**TASK REQUIREMENTS:**
Filter the listing below, please, and copy only the lines with the word "bass".

**RECORDS SHOWN:**
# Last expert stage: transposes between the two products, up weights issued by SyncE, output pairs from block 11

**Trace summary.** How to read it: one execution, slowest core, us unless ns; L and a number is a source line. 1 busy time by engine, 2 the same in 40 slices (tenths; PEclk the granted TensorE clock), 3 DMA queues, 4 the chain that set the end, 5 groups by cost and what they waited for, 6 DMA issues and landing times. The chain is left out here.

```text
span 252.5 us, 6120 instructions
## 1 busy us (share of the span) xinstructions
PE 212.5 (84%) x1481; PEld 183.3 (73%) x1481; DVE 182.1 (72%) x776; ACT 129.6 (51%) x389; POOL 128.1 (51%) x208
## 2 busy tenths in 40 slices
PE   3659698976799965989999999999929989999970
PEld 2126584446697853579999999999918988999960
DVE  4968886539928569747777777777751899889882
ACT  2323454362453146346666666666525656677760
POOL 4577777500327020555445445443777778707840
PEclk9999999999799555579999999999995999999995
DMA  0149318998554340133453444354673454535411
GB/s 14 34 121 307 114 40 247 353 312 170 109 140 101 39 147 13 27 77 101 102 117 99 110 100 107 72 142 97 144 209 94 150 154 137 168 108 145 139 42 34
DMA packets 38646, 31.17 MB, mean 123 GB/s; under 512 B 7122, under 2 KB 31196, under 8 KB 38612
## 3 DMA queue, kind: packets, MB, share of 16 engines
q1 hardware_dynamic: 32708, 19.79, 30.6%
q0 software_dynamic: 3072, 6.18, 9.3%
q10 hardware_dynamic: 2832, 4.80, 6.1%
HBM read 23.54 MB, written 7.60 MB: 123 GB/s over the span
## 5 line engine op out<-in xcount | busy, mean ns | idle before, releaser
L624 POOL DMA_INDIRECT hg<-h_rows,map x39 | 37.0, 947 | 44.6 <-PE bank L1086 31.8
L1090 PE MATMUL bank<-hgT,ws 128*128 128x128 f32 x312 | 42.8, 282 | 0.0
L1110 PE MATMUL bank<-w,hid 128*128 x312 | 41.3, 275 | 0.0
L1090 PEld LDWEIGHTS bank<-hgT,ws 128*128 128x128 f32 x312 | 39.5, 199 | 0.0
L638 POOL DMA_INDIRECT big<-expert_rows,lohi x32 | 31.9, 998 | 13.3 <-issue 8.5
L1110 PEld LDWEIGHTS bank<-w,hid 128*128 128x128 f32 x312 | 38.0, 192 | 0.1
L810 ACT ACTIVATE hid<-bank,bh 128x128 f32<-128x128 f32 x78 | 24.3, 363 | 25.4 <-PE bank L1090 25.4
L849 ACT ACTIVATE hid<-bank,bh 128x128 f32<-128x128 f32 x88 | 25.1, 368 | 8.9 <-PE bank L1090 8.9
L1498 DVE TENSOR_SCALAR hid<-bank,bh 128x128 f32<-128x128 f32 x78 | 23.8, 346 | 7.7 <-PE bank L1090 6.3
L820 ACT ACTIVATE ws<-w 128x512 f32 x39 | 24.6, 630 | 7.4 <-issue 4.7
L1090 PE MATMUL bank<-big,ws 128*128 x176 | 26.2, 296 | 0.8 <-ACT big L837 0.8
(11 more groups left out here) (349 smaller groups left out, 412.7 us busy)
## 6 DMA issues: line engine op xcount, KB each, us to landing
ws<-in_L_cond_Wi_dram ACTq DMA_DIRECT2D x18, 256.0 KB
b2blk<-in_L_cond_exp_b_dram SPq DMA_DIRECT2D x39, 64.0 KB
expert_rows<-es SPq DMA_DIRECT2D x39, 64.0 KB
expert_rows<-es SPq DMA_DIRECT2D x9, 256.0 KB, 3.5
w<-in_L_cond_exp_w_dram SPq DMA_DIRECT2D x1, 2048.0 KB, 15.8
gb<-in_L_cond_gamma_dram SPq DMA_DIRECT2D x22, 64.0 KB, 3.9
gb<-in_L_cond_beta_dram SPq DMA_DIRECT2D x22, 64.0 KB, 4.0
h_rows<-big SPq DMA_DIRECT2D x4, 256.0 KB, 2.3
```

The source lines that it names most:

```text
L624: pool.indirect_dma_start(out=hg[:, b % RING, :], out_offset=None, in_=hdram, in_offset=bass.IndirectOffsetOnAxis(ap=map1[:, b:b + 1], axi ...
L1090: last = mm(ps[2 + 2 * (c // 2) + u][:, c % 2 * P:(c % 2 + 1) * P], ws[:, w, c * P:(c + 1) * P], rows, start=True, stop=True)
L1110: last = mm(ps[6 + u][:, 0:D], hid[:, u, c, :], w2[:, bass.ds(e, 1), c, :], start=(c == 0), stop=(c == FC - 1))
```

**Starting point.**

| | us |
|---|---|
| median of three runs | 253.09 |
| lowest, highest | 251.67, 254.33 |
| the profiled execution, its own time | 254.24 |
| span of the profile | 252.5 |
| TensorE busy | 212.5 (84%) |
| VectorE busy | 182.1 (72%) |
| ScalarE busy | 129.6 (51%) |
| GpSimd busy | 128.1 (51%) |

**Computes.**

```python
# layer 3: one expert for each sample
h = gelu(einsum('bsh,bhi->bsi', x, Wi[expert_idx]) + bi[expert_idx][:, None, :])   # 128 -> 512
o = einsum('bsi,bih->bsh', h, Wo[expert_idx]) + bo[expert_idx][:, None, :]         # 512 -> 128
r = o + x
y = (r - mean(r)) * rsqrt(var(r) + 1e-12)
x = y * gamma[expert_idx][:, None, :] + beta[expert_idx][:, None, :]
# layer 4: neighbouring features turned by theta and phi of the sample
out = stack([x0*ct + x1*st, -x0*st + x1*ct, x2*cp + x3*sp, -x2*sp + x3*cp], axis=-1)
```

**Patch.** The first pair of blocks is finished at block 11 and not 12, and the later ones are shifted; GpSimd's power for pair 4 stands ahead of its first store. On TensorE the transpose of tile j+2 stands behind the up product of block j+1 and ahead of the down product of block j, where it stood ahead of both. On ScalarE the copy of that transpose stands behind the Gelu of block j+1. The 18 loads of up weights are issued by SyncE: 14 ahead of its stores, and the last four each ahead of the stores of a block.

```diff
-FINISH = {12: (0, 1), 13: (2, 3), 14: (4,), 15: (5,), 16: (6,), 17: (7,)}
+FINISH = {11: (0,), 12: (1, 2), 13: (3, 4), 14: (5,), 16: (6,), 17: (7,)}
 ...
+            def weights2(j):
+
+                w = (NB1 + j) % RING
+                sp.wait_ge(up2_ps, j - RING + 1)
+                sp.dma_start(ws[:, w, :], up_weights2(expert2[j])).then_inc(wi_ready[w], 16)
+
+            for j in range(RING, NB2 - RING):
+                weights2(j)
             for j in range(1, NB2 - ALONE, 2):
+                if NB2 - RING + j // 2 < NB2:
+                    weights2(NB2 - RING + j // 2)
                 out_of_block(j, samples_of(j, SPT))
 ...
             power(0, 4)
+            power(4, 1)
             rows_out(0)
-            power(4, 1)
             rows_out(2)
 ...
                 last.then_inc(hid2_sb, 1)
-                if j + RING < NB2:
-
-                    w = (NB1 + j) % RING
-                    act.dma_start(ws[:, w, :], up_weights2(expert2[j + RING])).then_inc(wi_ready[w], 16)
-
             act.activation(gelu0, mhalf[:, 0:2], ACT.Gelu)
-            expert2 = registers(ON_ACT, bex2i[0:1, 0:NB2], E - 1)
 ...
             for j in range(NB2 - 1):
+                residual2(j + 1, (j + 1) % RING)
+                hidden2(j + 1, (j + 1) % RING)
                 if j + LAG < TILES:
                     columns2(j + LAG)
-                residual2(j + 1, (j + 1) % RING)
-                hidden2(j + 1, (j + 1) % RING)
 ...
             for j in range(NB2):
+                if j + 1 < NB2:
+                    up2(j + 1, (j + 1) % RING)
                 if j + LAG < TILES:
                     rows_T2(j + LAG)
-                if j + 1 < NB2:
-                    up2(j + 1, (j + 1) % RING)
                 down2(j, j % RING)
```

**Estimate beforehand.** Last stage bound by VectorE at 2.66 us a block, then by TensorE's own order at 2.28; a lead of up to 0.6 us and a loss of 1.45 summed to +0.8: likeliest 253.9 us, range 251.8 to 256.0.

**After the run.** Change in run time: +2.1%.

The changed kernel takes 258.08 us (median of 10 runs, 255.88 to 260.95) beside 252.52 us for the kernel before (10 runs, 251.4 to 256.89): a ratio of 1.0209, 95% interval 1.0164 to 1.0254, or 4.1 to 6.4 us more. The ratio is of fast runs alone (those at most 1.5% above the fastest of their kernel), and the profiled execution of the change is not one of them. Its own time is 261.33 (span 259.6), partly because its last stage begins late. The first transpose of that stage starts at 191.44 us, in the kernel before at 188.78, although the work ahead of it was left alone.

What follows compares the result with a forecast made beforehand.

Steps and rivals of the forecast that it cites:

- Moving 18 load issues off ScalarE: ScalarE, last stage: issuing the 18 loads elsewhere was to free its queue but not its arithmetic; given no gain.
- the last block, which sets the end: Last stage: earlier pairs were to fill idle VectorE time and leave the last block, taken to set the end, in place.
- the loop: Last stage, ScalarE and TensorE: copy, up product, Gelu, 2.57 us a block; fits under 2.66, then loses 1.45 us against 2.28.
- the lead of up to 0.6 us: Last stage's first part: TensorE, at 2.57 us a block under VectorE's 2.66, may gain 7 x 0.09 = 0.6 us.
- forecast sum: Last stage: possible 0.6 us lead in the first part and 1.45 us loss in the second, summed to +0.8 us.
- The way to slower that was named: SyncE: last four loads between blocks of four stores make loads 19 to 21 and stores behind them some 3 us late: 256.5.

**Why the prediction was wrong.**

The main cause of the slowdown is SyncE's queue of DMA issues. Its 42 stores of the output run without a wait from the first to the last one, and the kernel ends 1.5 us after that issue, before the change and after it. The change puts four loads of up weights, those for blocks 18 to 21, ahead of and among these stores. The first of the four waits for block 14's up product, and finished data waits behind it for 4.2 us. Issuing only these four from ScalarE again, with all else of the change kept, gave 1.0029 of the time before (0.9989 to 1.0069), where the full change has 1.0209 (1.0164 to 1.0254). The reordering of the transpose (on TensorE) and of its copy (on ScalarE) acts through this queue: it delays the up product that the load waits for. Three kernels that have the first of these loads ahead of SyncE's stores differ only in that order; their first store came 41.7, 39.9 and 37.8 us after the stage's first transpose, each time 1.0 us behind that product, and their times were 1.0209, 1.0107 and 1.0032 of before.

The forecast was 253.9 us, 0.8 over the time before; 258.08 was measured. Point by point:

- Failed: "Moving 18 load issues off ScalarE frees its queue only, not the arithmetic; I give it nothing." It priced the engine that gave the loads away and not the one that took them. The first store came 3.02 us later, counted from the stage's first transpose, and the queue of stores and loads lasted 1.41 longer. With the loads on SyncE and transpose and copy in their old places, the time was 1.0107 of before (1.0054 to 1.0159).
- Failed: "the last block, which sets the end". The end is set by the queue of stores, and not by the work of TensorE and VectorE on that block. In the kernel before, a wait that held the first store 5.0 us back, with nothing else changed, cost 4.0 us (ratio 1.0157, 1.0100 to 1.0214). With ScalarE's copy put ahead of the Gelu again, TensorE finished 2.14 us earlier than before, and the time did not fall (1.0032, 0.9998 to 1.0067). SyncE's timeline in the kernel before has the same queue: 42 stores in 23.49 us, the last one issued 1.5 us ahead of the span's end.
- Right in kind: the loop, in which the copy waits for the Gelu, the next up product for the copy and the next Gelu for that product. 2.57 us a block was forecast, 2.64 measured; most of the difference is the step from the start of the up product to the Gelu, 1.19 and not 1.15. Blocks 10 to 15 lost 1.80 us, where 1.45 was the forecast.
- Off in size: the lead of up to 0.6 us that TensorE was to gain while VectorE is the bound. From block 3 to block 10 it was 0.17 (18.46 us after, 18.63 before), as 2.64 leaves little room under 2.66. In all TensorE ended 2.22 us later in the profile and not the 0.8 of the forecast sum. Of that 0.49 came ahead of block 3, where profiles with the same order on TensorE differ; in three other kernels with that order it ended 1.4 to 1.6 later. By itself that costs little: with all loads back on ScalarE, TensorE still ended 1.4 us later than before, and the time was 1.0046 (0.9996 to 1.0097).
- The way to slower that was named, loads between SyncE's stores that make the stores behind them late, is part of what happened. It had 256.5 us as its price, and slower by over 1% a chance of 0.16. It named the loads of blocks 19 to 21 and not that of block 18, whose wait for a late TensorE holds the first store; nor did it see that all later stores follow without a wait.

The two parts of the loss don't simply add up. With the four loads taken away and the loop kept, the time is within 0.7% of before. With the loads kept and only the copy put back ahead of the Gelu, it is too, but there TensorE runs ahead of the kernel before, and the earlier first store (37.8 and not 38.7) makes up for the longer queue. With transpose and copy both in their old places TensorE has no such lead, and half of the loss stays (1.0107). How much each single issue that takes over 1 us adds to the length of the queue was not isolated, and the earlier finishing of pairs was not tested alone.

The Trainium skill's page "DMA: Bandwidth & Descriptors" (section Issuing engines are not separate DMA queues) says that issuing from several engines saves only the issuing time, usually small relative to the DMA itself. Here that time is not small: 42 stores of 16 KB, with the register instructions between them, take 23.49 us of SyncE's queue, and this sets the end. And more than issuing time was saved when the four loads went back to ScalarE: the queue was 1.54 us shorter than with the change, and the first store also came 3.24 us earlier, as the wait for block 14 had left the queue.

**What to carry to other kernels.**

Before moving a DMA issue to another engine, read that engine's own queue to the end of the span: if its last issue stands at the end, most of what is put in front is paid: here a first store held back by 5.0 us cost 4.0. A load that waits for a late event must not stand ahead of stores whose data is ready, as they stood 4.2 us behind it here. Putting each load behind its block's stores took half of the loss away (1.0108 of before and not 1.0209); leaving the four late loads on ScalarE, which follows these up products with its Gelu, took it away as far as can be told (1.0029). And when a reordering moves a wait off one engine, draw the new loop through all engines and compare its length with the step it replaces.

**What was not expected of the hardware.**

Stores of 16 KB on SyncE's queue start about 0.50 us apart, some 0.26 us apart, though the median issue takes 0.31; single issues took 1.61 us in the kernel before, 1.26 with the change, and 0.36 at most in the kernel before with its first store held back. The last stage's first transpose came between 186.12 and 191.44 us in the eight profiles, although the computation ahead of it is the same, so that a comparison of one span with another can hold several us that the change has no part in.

**ANSWER BELOW:**
L624: pool.indirect_dma_start(out=hg[:, b % RING, :], out_offset=None, in_=hdram, in_offset=bass.IndirectOffsetOnAxis(ap=map1[:, b:b + 1], axi ...
L1110: last = mm(ps[6 + u][:, 0:D], hid[:, u, c, :], w2[:, bass.ds(e, 1), c, :], start=(c == 0), stop=(c == FC - 1))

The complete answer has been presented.